Supreme Court of Nebraska

March 14, 2014

KERFORD LIMESTONE CO., APPELLEE AND CROSS-APPELLANT,
v.
NEBRASKA DEPARTMENT OF REVENUE, A NEBRASKA ADMINISTRATIVE AGENCY, AND DOUGLAS EWALD, IN HIS CAPACITY AS THE STATE TAX COMMISSIONER FOR THE STATE OF NEBRASKA, APPELLANTS AND CROSS-APPELLEES

Page 277

Appeal from the District Court for Lancaster County: STEPHANIE F. STACY, Judge.

Jon Bruning, Attorney General, and L. Jay Bartel for appellants.

Shannon L. Doering and Luke F. Vavricek for appellee.
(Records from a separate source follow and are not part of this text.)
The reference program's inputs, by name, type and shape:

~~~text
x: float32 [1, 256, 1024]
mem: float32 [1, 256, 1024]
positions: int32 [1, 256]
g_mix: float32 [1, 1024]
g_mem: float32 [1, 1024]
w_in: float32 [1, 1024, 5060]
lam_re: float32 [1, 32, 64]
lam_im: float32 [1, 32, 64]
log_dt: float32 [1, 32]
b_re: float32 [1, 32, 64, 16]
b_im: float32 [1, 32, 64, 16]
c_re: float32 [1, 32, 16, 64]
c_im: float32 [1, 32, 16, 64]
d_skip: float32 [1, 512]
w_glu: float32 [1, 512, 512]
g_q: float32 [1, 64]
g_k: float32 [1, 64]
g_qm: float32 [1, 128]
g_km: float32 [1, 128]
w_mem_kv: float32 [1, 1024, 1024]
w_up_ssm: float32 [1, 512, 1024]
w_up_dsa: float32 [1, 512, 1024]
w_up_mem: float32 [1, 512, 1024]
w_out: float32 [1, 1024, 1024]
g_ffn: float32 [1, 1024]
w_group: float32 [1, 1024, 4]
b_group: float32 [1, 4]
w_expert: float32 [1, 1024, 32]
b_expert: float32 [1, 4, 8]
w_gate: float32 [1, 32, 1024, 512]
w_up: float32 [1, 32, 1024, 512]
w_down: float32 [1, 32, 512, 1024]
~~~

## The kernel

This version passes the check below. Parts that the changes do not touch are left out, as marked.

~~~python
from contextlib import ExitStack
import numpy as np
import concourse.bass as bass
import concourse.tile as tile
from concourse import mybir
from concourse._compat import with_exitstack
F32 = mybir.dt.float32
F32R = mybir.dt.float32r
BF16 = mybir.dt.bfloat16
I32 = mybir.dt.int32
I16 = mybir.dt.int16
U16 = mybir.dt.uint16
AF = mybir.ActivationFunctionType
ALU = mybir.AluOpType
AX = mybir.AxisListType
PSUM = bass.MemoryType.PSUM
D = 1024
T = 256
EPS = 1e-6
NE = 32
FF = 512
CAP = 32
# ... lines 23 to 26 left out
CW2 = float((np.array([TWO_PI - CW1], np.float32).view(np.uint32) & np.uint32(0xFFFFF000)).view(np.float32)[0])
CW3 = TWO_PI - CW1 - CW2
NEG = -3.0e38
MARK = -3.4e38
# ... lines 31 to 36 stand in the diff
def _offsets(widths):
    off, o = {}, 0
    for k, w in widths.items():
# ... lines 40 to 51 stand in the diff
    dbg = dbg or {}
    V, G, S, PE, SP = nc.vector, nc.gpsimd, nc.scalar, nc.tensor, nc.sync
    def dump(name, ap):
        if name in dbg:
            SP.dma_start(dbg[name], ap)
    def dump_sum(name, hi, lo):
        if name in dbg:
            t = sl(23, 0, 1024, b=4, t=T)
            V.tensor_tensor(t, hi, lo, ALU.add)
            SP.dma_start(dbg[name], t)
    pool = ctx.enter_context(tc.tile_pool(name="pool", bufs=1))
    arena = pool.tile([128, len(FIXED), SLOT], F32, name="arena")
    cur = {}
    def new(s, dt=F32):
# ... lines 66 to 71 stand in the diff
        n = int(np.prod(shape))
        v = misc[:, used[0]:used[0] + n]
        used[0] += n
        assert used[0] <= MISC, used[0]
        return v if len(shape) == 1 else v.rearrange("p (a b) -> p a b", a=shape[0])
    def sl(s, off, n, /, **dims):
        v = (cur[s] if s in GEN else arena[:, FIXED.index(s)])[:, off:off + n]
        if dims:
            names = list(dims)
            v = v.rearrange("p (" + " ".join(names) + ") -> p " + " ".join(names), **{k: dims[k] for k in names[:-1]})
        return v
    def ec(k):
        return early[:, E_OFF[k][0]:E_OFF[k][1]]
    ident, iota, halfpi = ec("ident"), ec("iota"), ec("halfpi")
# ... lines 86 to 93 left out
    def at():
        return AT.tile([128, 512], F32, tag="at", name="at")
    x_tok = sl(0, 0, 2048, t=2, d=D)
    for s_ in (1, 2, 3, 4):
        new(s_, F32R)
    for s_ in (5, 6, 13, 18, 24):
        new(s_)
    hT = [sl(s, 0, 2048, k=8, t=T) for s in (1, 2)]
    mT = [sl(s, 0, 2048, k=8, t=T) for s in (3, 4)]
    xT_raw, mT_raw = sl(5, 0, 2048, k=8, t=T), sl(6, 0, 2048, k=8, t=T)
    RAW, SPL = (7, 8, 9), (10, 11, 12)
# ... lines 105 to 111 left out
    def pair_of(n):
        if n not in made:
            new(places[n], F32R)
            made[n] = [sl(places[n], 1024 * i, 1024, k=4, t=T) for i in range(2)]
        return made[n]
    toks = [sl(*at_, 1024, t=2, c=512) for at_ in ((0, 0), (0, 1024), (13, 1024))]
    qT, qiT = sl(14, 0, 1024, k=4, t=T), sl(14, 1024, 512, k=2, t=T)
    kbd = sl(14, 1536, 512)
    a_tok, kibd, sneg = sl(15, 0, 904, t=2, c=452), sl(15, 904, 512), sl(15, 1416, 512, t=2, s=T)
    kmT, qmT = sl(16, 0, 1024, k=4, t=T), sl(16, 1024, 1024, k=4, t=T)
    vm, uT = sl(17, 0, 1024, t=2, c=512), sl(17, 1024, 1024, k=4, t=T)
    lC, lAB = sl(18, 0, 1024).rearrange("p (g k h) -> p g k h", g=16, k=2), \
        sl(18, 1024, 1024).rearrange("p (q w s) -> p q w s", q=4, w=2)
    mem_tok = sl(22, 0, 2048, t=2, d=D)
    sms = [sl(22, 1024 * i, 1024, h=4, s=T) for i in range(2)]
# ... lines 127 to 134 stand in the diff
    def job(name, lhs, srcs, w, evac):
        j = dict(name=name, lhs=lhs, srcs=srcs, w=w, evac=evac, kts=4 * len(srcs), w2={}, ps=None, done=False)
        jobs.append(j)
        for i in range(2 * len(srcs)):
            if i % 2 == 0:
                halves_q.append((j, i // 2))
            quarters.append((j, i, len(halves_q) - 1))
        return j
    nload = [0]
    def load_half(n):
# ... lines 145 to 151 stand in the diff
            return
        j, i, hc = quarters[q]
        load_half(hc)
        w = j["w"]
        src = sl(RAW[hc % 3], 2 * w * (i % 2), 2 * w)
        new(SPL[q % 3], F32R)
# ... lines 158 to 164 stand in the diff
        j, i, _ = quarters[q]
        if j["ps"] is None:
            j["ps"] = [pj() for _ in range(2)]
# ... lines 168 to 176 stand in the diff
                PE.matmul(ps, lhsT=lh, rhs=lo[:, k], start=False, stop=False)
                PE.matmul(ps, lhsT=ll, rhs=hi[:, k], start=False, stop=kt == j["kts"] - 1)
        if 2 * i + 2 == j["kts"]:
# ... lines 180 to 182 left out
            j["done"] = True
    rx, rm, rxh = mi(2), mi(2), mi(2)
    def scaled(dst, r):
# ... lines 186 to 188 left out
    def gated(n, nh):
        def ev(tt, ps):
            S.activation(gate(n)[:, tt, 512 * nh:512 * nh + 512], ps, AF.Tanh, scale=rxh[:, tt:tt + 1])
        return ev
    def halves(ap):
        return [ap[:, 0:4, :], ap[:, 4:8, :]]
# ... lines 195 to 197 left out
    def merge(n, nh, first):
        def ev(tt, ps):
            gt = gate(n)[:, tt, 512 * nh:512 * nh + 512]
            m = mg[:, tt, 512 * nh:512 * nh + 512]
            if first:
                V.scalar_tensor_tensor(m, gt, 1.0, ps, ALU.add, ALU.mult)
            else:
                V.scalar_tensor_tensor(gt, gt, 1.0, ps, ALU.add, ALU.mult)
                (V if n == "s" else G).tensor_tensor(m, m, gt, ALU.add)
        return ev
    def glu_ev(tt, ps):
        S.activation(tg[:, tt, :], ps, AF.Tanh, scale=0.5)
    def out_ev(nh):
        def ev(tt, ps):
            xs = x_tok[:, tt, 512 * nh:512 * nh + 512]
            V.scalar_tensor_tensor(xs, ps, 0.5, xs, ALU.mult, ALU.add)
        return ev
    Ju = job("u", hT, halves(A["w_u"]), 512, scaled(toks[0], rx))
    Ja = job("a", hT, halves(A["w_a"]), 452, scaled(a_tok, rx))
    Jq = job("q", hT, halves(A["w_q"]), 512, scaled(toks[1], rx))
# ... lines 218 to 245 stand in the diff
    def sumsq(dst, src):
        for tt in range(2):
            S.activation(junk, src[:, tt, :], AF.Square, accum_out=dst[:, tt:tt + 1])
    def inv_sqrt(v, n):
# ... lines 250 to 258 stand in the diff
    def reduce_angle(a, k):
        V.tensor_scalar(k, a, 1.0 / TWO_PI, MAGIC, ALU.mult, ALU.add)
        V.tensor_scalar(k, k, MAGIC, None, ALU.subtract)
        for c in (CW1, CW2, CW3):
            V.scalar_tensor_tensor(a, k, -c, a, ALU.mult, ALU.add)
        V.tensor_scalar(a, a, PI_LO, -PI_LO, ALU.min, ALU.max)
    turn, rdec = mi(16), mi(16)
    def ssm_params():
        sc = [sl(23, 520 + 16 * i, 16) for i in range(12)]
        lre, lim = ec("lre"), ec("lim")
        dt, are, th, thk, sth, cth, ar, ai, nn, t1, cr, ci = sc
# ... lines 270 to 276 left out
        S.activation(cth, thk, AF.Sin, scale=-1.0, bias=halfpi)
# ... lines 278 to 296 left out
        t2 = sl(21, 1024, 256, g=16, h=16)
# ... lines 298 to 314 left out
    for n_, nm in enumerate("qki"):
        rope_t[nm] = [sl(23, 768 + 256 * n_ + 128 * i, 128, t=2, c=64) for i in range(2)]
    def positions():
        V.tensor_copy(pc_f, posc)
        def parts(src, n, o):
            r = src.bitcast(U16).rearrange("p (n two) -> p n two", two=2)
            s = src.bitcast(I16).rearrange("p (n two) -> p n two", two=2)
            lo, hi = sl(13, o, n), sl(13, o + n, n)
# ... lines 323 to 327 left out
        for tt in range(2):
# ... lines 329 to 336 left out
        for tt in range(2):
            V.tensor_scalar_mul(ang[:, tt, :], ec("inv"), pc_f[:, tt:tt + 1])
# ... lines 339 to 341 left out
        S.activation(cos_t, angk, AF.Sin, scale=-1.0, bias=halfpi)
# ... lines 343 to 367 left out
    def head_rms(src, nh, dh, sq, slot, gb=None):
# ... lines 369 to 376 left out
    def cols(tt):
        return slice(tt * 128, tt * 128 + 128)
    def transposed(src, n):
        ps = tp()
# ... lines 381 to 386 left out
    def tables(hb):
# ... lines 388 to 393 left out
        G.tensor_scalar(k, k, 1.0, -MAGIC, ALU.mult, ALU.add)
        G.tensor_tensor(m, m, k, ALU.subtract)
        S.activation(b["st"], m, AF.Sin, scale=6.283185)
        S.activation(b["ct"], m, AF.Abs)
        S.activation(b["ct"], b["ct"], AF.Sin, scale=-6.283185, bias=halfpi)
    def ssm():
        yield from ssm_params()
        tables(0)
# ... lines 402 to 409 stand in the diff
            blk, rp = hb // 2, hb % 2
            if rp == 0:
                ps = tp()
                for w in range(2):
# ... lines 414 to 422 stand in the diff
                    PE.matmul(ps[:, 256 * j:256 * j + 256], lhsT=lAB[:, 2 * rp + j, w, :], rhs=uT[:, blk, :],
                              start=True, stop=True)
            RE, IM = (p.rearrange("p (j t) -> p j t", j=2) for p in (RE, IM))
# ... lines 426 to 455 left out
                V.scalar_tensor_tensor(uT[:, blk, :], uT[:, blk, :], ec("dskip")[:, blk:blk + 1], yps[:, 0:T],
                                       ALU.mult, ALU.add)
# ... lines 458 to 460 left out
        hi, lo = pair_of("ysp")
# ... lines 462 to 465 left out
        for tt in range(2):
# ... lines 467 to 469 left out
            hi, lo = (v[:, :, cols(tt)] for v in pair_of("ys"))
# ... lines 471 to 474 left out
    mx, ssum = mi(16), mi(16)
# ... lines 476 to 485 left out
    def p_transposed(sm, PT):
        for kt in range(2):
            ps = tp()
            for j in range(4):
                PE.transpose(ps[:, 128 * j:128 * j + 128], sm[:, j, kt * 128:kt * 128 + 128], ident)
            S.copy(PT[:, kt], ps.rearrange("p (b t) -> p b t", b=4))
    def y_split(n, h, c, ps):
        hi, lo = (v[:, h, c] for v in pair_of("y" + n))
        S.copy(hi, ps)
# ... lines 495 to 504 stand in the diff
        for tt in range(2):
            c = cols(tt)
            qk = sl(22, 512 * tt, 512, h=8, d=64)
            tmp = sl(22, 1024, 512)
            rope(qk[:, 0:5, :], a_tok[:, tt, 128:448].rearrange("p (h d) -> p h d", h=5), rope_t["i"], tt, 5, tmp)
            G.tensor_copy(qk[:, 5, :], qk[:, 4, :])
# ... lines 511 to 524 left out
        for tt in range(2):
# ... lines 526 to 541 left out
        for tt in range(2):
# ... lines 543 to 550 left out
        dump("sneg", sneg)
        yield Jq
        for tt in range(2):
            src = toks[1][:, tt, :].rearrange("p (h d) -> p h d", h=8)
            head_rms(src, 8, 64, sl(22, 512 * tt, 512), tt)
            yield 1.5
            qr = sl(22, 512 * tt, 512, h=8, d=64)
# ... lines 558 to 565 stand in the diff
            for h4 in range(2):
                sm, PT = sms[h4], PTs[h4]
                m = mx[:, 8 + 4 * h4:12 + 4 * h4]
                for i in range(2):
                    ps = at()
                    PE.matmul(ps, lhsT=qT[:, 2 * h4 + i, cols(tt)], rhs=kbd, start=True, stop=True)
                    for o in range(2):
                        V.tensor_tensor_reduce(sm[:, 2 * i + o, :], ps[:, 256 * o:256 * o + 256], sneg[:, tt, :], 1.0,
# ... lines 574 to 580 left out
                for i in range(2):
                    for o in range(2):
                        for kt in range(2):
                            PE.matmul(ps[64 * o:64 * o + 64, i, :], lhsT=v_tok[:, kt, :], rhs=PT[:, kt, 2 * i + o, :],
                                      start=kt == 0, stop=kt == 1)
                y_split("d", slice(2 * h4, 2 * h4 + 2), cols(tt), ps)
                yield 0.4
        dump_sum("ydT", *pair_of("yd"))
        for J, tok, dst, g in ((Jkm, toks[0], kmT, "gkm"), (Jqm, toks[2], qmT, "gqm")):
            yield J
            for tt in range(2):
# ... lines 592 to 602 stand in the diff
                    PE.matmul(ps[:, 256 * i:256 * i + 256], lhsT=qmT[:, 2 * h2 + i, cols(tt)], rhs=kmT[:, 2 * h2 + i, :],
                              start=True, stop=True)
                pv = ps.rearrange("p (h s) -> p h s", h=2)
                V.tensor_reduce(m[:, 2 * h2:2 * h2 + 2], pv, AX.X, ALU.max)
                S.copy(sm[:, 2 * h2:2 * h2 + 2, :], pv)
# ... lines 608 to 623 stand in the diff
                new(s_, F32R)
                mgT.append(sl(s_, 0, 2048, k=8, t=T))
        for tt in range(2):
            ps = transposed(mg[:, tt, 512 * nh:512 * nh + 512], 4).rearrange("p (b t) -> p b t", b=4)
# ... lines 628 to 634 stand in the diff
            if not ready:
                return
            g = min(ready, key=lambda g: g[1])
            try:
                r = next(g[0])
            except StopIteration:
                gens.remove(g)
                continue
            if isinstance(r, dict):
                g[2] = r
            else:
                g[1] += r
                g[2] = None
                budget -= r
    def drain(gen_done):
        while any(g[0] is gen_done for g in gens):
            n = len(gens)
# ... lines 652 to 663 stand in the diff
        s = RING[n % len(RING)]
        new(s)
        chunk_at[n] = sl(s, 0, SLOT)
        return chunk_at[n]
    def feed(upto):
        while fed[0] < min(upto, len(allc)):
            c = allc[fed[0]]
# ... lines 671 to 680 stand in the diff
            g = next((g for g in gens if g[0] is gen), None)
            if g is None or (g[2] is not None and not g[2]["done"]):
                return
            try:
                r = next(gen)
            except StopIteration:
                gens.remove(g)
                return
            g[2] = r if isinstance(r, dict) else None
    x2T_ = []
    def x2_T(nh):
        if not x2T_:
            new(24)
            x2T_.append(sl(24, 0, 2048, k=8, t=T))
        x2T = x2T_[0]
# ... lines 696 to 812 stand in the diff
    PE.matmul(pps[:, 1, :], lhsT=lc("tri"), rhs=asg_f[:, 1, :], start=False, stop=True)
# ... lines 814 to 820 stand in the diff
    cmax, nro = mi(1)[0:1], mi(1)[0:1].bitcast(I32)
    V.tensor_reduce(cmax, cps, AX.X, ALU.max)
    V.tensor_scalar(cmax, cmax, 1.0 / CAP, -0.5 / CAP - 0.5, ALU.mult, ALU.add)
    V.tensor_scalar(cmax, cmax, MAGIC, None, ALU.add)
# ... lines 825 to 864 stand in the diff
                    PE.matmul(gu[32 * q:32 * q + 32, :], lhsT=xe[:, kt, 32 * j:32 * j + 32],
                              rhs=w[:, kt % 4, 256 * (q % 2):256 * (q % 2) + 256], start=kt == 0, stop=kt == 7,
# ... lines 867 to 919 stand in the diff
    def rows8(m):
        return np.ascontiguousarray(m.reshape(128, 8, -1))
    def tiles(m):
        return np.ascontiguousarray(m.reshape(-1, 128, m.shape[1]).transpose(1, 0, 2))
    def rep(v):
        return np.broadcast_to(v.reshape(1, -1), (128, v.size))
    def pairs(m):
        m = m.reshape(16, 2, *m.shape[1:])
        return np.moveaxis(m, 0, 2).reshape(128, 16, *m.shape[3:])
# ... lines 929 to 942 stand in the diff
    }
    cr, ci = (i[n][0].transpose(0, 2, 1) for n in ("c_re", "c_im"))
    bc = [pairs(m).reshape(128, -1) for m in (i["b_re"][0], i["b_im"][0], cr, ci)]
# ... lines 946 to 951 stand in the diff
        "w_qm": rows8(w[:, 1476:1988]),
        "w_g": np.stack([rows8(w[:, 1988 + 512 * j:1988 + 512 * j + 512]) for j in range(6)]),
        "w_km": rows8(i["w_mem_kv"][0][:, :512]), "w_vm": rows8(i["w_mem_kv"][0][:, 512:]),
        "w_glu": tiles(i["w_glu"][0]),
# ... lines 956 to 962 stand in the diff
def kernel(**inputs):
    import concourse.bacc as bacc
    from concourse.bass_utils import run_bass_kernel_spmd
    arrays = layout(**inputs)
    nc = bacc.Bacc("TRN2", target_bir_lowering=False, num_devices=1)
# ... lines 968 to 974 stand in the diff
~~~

HEAVICAN, C.J., CONNOLLY, STEPHAN, MCCORMACK, MILLER-LERMAN, and CASSEL, JJ. WRIGHT, J., participating on briefs.

OPINION

Page 278

[287 Neb. 654] Per Curiam.

INTRODUCTION

The Nebraska Department of Revenue (Department) and Douglas Ewald, in his capacity as the State Tax Commissioner (collectively the State), appeal, and Kerford Limestone Co. (Kerford) cross-appeals from the district court's order in these tax protest proceedings. Kerford purchased a motor grader for use in its manufacturing business and claimed an exemption from sales and use tax on the purchase under Neb. Rev. Stat. § 77-2704.22 (Reissue 2009). The commissioner found that Kerford had failed to prove that the motor grader was exempt manufacturing machinery and equipment, as defined in Neb. Rev. Stat. § 77-2701.47 (Supp. 2005).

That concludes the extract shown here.